» **PROBLEM DETAILS**
In the material below, the required lines run from the one containing "awaits tile 1." through the one containing "The latest GpSimd". Copy those lines exactly, ends included, and nothing else.

» **EXERCISE MATERIAL**

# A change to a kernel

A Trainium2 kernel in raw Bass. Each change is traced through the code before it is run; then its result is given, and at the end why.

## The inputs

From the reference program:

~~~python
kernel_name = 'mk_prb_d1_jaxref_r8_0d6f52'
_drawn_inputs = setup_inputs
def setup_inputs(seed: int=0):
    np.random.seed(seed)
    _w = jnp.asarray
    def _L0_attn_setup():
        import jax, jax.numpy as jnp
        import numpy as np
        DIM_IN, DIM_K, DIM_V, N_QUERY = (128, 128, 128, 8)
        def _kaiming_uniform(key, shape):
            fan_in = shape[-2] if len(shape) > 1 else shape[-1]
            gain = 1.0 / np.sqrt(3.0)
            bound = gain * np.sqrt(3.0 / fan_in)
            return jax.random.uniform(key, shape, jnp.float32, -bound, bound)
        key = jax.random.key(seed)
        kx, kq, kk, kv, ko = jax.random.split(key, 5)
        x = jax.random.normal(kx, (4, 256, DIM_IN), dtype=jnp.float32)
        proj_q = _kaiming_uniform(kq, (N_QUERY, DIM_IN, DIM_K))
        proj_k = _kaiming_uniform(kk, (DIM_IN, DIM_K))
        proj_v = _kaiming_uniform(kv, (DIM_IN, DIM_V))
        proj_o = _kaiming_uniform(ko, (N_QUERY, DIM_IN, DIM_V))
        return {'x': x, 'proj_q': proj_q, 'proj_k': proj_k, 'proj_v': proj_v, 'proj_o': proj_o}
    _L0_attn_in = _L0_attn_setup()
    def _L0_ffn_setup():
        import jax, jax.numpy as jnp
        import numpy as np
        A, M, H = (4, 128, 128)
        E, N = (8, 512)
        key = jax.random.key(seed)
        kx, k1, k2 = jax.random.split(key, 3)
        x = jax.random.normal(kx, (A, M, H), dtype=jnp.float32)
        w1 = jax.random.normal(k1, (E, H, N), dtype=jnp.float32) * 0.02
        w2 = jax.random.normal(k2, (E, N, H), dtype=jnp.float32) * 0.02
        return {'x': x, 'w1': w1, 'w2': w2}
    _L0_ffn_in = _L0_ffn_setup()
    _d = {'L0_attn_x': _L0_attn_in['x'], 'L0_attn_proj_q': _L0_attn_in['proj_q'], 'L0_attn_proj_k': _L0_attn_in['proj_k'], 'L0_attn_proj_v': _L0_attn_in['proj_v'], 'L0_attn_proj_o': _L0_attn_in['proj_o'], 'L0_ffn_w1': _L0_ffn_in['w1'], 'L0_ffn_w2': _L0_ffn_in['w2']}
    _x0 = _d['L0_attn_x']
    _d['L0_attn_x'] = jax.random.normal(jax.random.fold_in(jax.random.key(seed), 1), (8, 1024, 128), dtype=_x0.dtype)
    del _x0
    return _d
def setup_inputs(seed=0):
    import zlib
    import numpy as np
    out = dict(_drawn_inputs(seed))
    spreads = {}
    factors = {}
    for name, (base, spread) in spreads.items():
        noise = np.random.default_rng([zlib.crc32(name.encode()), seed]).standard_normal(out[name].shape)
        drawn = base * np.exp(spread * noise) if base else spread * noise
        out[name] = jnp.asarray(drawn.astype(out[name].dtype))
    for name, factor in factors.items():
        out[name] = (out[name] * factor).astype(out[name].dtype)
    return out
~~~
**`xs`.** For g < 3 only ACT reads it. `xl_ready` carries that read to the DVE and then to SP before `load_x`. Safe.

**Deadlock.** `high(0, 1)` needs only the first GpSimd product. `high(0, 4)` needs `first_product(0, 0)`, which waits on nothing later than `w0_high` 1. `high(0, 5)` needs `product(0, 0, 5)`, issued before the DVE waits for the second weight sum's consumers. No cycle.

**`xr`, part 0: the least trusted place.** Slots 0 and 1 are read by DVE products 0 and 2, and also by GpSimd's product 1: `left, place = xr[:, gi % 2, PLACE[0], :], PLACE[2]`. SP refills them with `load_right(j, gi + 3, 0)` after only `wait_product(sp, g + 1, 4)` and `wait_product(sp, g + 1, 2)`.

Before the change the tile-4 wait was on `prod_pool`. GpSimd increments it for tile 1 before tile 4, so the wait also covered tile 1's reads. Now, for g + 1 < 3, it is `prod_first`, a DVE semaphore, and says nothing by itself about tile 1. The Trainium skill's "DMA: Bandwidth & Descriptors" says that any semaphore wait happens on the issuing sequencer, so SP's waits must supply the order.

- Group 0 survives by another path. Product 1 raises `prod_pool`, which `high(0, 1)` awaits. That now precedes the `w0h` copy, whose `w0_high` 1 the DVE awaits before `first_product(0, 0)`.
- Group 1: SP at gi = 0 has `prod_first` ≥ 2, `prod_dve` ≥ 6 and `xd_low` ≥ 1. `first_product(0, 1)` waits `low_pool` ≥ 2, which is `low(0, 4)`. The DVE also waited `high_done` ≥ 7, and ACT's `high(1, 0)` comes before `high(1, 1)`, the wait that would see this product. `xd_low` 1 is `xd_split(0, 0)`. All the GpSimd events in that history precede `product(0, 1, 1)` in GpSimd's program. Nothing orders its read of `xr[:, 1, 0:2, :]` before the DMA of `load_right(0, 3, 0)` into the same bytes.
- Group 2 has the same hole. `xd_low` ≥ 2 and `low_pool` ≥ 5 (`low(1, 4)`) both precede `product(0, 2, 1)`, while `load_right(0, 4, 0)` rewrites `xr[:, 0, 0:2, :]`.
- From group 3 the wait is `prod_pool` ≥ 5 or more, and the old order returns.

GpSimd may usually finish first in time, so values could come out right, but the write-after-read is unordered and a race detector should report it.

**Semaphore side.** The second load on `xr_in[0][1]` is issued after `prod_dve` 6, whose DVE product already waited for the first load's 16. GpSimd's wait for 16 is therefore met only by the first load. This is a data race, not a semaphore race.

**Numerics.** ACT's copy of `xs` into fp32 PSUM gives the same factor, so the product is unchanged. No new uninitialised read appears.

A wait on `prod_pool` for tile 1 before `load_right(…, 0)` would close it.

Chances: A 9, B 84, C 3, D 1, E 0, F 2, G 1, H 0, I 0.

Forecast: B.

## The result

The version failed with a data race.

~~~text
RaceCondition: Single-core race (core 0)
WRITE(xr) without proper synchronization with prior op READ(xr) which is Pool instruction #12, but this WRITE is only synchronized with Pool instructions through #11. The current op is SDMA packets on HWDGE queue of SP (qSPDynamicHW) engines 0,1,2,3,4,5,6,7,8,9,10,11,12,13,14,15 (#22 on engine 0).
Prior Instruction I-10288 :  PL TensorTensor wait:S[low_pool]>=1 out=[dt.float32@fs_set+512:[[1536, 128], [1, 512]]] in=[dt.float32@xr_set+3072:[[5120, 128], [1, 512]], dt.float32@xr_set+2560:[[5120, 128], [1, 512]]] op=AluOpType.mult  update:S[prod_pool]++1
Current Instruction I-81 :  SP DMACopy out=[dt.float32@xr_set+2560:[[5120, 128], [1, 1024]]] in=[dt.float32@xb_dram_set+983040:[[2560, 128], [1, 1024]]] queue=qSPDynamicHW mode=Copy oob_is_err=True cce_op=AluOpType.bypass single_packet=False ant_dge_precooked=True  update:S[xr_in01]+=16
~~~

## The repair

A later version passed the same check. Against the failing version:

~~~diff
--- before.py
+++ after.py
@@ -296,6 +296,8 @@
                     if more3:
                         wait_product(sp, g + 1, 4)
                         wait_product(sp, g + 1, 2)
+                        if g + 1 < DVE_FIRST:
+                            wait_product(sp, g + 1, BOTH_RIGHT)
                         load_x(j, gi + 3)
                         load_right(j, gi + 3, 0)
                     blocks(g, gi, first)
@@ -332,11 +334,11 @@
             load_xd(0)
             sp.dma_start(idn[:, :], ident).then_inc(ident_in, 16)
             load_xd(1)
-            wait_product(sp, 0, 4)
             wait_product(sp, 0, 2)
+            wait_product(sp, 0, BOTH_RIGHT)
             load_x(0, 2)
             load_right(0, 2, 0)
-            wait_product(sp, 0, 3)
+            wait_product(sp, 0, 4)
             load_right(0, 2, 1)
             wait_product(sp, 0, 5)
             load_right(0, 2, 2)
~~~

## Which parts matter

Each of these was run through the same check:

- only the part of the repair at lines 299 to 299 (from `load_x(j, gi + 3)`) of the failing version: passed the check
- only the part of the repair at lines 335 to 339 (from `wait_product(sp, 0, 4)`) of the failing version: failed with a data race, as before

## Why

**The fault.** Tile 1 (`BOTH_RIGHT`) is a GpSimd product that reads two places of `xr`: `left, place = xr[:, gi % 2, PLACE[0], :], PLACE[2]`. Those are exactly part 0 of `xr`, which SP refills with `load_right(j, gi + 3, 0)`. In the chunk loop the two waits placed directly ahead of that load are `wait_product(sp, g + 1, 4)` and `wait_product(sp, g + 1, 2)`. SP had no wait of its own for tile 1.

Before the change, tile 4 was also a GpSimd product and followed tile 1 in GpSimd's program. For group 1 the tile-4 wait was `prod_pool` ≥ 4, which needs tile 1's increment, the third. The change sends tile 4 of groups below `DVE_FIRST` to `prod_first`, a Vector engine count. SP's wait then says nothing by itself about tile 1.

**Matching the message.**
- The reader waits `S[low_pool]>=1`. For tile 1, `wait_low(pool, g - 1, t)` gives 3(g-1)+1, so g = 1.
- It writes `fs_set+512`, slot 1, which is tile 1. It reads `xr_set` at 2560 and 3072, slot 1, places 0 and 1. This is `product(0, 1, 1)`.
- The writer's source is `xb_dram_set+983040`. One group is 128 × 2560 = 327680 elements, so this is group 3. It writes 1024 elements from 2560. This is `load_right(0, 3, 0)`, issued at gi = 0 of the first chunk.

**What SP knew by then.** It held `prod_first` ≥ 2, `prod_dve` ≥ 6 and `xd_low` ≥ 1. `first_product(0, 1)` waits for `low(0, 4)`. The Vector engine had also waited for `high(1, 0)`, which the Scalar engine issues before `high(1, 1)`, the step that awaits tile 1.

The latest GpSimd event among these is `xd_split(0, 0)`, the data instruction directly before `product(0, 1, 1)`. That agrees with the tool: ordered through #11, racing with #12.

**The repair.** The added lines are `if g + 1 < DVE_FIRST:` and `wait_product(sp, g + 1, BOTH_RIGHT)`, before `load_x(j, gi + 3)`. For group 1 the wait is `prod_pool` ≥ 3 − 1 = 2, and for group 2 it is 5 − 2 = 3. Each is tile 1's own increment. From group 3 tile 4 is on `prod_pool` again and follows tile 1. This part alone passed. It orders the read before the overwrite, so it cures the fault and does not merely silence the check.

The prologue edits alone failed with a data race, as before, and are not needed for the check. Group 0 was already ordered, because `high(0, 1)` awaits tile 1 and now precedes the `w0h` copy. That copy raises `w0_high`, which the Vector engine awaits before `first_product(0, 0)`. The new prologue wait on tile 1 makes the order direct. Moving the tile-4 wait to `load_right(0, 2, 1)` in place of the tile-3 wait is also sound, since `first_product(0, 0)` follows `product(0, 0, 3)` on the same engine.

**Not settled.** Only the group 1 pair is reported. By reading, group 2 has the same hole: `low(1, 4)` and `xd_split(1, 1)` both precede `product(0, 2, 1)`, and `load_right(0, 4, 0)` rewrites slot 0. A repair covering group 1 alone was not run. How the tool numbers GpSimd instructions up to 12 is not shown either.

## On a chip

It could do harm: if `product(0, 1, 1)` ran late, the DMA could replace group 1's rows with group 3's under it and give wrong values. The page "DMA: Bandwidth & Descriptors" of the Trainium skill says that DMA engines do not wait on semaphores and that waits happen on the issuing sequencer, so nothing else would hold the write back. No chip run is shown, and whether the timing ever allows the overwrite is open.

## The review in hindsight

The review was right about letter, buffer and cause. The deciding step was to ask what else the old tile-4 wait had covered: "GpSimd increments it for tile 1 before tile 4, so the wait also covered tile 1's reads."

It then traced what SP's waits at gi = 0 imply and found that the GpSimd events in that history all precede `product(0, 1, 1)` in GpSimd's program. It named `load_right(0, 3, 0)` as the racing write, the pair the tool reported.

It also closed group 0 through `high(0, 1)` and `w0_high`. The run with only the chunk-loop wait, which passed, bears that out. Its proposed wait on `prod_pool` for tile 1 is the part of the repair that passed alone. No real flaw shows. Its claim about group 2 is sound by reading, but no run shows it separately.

==

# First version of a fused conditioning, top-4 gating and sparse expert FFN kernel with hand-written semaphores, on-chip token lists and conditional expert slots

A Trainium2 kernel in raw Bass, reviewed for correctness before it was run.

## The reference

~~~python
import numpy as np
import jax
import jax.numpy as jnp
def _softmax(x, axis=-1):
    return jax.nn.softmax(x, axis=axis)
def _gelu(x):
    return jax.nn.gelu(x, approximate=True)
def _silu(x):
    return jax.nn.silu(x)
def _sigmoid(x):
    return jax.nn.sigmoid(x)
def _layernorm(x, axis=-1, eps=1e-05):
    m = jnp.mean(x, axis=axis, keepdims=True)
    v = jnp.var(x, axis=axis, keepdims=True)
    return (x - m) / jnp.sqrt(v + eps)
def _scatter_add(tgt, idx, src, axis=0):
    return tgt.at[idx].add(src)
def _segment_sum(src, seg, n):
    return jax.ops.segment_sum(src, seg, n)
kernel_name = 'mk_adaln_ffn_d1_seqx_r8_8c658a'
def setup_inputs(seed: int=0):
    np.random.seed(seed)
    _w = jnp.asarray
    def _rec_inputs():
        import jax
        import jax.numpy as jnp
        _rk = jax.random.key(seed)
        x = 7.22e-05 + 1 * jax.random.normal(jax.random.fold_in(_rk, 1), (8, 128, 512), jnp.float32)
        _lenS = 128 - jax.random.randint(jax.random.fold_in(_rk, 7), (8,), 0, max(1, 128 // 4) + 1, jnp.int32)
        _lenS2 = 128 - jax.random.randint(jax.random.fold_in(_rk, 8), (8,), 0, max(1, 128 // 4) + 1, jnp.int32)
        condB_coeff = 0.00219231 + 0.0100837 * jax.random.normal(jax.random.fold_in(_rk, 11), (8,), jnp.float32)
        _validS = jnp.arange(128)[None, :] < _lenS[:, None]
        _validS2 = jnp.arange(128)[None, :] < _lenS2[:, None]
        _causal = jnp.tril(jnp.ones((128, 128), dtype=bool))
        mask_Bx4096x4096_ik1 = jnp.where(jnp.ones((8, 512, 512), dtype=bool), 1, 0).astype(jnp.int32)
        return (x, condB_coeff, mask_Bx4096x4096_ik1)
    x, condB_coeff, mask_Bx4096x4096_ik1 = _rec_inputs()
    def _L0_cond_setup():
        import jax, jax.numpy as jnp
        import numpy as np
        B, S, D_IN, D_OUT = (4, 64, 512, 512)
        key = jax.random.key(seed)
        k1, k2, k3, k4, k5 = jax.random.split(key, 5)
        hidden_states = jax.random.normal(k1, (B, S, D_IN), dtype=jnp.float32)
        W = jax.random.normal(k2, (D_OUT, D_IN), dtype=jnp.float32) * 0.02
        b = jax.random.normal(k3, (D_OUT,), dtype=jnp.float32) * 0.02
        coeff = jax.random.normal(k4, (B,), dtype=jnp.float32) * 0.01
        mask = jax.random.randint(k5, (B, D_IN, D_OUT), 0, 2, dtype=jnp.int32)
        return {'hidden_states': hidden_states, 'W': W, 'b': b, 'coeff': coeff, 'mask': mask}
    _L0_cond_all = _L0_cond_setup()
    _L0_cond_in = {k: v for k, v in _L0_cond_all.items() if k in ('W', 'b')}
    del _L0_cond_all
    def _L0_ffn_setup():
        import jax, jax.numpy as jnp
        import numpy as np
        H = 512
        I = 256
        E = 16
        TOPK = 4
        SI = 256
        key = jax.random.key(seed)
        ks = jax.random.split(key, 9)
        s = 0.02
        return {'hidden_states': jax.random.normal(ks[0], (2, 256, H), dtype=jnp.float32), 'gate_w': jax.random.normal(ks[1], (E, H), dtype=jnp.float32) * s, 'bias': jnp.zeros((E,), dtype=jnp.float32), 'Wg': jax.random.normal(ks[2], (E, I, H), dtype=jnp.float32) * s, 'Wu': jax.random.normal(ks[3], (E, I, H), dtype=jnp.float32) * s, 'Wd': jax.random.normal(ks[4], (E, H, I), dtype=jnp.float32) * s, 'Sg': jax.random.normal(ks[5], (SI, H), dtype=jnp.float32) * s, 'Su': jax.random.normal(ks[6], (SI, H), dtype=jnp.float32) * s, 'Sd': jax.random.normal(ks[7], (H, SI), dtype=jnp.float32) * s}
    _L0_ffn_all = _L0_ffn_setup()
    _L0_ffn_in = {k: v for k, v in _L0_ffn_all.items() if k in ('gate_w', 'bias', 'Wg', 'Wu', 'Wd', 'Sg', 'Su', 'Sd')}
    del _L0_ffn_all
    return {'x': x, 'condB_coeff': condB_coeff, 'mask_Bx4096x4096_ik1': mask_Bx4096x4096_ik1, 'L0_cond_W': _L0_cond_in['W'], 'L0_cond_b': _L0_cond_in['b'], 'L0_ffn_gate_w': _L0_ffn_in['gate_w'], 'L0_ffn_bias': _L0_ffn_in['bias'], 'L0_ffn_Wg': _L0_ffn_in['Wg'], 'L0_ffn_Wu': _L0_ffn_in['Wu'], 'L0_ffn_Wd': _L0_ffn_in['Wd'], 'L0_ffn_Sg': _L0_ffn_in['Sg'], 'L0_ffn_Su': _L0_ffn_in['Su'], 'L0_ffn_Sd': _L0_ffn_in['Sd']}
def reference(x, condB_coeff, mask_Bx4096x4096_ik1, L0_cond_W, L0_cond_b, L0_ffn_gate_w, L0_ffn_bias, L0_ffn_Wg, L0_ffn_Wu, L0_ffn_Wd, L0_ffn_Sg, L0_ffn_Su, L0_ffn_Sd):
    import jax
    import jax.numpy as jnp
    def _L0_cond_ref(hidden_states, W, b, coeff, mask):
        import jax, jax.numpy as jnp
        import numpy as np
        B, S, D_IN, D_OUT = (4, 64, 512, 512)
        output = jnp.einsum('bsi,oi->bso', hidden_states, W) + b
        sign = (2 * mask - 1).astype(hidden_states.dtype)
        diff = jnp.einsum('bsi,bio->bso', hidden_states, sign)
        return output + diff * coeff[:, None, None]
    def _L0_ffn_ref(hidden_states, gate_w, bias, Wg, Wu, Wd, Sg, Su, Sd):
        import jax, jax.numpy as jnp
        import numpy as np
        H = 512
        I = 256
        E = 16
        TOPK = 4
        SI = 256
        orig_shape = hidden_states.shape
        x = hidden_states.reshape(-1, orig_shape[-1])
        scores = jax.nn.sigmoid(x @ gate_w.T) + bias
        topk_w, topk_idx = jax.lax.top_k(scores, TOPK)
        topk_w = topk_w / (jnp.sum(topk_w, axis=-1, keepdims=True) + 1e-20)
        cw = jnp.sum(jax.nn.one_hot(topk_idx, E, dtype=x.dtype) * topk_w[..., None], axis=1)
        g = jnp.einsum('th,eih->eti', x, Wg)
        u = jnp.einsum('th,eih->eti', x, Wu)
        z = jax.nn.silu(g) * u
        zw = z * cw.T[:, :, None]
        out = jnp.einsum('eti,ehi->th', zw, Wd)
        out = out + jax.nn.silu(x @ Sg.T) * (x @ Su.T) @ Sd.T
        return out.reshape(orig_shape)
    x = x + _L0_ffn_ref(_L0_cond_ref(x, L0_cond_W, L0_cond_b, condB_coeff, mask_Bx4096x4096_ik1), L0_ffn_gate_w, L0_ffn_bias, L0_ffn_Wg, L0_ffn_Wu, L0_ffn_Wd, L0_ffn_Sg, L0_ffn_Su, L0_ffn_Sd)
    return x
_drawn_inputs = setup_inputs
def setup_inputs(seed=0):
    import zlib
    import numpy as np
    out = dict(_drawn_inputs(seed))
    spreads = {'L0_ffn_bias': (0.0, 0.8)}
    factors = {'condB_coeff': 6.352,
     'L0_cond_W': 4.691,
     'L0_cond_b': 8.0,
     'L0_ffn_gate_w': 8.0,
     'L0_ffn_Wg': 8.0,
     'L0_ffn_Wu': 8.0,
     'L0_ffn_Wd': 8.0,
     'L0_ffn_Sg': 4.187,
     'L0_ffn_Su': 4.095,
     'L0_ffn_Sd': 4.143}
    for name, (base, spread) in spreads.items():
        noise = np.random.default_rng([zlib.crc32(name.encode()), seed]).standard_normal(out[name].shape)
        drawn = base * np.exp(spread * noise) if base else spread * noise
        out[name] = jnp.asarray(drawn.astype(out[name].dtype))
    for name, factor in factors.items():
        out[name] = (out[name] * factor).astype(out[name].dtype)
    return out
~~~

» **ANSWER BOX**
**What SP knew by then.** It held `prod_first` ≥ 2, `prod_dve` ≥ 6 and `xd_low` ≥ 1. `first_product(0, 1)` waits for `low(0, 4)`. The Vector engine had also waited for `high(1, 0)`, which the Scalar engine issues before `high(1, 1)`, the step that awaits tile 1.

The latest GpSimd event among these is `xd_split(0, 0)`, the data instruction directly before `product(0, 1, 1)`. That agrees with the tool: ordered through #11, racing with #12.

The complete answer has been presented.